Matthew Street, the American Bankers Association's deputy general counsel for state relations, said it is not surprising that federal regulators have not stepped in to discuss preemption, because not enough states have passed foreclosure-related laws yet.

"Federal agencies are extremely careful how they use that power," Mr. Street said. "They don't want to be seen as throwing their weight around in terms of the states.

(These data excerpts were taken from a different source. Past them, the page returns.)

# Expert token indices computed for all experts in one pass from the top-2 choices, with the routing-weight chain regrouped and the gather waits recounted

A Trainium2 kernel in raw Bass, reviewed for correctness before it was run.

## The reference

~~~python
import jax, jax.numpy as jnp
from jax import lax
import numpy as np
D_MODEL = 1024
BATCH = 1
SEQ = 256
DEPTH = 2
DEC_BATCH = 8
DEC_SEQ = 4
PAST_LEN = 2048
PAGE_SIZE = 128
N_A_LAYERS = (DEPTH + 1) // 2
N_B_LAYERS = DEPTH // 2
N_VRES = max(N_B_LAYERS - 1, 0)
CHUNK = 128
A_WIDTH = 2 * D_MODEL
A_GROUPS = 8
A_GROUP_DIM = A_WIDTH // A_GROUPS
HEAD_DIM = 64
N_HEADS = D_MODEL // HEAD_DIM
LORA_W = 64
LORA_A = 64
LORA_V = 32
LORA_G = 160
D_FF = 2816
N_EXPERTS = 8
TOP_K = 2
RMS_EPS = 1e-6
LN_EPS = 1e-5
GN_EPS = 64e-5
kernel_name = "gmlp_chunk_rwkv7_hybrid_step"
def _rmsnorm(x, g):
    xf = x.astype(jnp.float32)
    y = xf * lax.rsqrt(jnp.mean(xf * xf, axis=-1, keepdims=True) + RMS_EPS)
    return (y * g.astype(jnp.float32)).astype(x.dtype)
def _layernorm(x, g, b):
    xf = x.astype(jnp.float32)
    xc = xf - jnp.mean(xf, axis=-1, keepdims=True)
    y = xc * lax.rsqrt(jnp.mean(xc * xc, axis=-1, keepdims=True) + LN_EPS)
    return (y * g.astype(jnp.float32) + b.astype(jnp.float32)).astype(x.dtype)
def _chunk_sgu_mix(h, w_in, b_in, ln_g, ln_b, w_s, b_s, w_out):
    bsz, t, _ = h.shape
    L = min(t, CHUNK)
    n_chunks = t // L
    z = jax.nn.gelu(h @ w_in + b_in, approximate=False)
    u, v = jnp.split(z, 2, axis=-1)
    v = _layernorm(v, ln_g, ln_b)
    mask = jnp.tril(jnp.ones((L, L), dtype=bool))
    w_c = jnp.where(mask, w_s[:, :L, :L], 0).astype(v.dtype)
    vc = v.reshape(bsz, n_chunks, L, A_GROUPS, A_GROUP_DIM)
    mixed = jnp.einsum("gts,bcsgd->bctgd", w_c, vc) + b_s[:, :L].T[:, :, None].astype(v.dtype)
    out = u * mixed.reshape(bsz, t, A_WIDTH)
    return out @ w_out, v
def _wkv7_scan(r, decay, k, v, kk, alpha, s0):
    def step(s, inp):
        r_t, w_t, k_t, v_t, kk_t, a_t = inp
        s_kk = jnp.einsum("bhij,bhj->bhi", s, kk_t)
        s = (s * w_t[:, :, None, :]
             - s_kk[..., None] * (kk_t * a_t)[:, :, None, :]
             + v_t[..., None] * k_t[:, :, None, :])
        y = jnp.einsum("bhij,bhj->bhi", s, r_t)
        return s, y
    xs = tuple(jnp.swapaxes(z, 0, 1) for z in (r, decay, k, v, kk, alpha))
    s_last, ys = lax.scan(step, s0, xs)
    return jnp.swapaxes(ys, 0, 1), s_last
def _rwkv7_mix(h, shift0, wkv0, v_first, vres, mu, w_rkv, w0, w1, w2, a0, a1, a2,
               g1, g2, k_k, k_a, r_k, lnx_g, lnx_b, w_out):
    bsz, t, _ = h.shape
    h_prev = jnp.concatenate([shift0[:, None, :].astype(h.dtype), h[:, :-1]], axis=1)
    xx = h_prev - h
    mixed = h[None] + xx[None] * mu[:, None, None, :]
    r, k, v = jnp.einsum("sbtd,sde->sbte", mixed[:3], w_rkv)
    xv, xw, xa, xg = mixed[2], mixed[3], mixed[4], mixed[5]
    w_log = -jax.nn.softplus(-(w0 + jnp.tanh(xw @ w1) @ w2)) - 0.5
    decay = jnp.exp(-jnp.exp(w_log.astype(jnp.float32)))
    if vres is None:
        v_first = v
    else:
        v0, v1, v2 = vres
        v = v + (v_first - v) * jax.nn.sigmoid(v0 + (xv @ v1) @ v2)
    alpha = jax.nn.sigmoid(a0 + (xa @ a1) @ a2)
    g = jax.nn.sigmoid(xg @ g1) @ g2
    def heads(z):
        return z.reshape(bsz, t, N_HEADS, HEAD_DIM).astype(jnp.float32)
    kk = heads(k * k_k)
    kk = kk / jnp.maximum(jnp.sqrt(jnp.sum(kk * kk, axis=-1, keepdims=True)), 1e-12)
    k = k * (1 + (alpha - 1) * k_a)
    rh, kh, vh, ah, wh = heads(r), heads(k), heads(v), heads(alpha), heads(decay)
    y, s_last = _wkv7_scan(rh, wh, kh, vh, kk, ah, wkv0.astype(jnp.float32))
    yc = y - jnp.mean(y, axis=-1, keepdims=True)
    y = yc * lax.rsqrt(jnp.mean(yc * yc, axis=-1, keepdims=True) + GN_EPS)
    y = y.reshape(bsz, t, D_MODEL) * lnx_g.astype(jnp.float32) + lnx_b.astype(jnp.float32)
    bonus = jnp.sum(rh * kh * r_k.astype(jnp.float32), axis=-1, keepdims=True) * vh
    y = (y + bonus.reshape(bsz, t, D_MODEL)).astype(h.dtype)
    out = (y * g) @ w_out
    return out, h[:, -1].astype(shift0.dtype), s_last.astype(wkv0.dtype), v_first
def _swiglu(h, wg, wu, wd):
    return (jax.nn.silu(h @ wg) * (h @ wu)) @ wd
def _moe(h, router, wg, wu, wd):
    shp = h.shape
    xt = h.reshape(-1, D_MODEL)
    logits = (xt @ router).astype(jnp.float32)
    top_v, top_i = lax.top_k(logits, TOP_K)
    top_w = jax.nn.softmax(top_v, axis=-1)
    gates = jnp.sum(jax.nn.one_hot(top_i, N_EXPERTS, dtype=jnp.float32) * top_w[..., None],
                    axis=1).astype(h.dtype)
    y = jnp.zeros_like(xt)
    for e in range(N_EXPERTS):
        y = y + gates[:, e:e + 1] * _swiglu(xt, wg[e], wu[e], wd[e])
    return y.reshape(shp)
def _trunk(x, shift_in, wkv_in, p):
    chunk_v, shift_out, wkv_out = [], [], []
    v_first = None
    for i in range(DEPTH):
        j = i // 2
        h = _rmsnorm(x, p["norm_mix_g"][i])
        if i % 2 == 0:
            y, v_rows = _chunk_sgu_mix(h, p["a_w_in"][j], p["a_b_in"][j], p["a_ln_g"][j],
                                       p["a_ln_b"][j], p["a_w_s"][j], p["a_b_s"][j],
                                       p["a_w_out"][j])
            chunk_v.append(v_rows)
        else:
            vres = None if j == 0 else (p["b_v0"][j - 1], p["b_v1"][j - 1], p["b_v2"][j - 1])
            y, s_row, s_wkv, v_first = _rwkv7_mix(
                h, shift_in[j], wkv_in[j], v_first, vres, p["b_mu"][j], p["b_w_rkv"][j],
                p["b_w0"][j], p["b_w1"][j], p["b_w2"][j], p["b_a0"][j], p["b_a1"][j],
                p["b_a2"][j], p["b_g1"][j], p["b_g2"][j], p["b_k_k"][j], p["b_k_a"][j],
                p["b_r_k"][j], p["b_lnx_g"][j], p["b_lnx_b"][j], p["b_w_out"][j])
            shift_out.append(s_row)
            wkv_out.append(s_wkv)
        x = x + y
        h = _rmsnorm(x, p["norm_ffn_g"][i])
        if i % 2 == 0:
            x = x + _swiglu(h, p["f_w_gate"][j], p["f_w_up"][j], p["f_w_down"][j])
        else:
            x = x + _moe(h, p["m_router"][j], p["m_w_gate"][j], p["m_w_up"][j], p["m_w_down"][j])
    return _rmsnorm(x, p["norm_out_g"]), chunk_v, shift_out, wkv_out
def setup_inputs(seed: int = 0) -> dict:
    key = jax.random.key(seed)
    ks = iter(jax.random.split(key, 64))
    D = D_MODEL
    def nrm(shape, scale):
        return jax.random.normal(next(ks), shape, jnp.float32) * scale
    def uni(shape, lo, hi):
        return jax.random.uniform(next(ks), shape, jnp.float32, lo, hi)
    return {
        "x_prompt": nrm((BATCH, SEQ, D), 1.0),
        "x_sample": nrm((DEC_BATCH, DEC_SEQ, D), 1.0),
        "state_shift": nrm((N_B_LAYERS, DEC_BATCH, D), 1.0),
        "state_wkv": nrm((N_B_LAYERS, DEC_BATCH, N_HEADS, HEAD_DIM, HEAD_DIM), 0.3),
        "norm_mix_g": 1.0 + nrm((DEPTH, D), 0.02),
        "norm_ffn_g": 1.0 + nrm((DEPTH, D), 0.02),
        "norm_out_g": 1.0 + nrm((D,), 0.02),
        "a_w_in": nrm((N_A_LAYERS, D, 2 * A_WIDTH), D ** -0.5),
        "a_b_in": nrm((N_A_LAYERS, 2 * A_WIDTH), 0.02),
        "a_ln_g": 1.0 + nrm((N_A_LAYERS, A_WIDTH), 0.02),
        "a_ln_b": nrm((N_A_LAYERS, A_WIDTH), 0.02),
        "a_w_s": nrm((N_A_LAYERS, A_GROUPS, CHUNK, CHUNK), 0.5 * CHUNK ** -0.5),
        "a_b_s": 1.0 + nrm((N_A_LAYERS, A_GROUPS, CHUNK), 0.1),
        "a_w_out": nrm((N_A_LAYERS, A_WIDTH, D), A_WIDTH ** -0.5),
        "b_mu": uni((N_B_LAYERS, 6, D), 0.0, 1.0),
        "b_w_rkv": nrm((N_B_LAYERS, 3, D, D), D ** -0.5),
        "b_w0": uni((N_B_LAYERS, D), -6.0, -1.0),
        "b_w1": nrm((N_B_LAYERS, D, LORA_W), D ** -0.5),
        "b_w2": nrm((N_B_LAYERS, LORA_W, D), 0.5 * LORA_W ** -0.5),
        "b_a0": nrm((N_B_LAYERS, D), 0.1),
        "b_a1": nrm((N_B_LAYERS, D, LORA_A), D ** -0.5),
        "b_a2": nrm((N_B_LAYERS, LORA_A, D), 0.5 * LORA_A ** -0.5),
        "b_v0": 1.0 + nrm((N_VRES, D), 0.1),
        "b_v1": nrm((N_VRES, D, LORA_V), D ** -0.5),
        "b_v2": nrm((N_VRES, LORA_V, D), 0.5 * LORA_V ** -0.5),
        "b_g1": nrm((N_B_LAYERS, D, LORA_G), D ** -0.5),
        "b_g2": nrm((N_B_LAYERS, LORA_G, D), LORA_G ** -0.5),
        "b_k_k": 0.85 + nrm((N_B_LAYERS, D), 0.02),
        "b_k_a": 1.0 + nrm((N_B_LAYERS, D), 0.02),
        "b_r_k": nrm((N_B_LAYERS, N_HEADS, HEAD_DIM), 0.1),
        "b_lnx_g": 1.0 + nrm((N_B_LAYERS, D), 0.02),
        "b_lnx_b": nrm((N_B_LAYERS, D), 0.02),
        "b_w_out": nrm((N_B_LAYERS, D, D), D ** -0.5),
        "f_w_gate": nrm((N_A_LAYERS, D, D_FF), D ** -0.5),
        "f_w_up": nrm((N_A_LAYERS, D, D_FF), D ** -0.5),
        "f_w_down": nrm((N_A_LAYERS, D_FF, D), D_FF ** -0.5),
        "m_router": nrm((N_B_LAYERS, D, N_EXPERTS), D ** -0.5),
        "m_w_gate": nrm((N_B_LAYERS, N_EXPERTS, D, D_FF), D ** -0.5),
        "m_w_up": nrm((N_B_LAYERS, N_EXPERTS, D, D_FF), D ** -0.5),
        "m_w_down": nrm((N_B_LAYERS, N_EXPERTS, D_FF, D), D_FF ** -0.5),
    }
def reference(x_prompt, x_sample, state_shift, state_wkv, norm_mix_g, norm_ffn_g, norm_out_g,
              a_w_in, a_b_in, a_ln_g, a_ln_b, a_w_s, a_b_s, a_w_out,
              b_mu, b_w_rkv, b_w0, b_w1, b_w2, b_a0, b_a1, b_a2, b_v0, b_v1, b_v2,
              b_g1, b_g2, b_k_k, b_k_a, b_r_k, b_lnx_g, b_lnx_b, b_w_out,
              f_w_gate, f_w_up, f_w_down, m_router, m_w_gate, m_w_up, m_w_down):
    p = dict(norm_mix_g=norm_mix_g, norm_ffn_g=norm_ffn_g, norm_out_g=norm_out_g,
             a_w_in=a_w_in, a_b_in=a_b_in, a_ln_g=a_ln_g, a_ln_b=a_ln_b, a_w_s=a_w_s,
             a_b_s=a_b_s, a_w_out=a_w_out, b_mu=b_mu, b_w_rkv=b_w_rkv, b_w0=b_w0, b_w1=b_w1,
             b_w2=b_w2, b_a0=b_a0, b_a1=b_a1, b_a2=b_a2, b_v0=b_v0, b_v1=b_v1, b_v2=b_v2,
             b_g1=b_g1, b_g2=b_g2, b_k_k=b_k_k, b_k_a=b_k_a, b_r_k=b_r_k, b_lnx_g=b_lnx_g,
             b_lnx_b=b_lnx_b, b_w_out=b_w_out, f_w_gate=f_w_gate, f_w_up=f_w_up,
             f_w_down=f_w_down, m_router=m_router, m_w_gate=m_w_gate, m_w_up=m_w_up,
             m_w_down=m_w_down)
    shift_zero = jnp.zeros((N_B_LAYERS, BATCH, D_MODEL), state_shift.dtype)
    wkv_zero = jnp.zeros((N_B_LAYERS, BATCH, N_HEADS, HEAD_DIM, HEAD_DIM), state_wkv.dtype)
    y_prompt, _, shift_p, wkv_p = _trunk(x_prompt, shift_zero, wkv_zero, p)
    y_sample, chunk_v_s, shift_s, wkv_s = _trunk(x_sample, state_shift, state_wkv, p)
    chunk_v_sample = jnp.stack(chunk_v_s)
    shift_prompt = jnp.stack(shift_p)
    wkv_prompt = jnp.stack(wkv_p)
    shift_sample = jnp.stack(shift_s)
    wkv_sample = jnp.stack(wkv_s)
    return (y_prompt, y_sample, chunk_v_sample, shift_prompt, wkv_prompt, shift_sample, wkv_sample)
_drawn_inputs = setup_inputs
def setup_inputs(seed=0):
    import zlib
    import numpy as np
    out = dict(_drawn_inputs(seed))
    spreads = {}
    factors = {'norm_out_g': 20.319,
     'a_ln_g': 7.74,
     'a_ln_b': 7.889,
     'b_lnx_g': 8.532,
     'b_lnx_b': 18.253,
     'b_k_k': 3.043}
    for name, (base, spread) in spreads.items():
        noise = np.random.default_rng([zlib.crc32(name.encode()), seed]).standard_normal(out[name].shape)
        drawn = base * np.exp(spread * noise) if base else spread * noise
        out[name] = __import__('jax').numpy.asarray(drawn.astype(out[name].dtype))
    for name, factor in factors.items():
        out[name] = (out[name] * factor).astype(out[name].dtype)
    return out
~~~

Mortgages are contract law, but at some point there is a larger federal interest."

In addition, state regulators are poised to fight for their laws.

New York State Banking Superintendent Richard Neiman said he was confident the legislation under consideration in his state would be protected. "The proposed changes to the foreclosure process, such as a required pre-foreclosure notice, would not be subject to federal preemption, since access to the judicial process is governed solely by state law."

Most observers agree state foreclosure laws are likely to continue proliferating unless broader federal legislation is passed. "There is certainly a trend at the state and local level," said Gil Schwartz, a former Federal Reserve Board attorney and now a partner at Schwartz & Ballen LLP. "If legislation isn't going to do it and deal with it at the federal level, states and local jurisdictions are taking actions to slow foreclosures down."